Well, both "we all use" and "really called" kind of overstate things, I think.
Outside of North America, the symbol in question is *not* widely used as a substitute for "number". In most countries with languages with Latin roots, the "number sign" is some variation on the "numero sign", which typically uses a capital N and a superscripted, underlined O. (In a Unicode font this is code point U+2116.)
And as to "octothorpe", according to the American Heritage Dictionary (as cited on dictionary.com), the term was invented at Bell Labs in the 1960s. According to Wikipedia "Beginning in the 1960s, telephone engineers have attempted to coin a special name for this symbol, with variant spellings including octothorp, octothorpe, octathorp, and octatherp. None has become universal or widely accepted."
Calling the symbol "number sign" just underscores why Bell Labs felt the need to invent a new word.

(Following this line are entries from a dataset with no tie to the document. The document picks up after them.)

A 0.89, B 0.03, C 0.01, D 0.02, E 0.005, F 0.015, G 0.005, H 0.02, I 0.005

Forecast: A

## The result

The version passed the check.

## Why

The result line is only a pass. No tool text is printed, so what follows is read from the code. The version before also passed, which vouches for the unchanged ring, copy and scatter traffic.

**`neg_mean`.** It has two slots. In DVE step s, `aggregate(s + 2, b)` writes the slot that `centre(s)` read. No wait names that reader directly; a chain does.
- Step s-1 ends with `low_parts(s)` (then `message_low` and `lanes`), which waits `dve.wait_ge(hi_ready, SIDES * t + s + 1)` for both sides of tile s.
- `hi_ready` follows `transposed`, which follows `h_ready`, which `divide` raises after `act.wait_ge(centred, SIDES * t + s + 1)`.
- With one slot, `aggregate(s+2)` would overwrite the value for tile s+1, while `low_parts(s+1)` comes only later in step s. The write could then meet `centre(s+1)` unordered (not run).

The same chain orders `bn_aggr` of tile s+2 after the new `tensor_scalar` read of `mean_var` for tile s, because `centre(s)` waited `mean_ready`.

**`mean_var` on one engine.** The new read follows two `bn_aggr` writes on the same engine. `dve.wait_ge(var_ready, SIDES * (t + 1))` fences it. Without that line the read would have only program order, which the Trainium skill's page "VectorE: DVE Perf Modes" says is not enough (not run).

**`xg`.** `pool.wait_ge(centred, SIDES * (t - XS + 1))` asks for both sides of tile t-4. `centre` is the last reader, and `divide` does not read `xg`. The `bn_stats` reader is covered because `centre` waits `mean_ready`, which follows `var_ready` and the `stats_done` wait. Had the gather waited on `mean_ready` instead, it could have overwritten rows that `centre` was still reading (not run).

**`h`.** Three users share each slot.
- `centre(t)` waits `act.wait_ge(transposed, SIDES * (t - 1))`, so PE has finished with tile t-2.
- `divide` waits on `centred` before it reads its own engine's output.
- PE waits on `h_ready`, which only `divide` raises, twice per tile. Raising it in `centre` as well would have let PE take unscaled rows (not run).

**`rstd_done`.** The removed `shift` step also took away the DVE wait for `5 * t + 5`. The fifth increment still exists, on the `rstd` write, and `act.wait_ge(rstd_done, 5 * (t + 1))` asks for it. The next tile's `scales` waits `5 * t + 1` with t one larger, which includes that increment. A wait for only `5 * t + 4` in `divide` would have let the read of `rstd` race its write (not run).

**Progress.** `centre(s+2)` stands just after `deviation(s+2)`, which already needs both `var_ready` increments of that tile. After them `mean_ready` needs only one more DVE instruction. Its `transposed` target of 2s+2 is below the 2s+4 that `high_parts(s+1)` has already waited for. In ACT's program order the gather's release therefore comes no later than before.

How would most people in the early days of Touch-Tone telephones have reacted to an instruction to "press the number sign key" (or worse yet, just "press the number key") on a telephone keypad which has ten keys with actual numbers on them and only one with a number *sign*. But instead of adopting the Bell Labs word, most telephone users and operators in the US used the word that referred to an earlier use of the symbol, which was for pounds of weight, e.g. "a 10# sack of potatos". In Canadian telephone systems, the symbol is referred to as the "number sign" and some phone systems have a configuration option for Canadian pronuciation of prompts (e.g. "number sign" and "zed") instead of US pronunciation ("pound" and "zee".) And one big advantage of "pound" over either "number sign" or "octothorpe" is that it is a single syllable.
> However, it's a lot easier to say "number
> sign," unless you're deep in the middle of a trivia game and you're
> loosing....
And for some real trivia, how about the fact that pressing Shift+3 on a computer keyboard will get you a "pound sign" whether you are using a US keyboard (in which case you get a #) or a UK keyboard (in which case you'll get a £).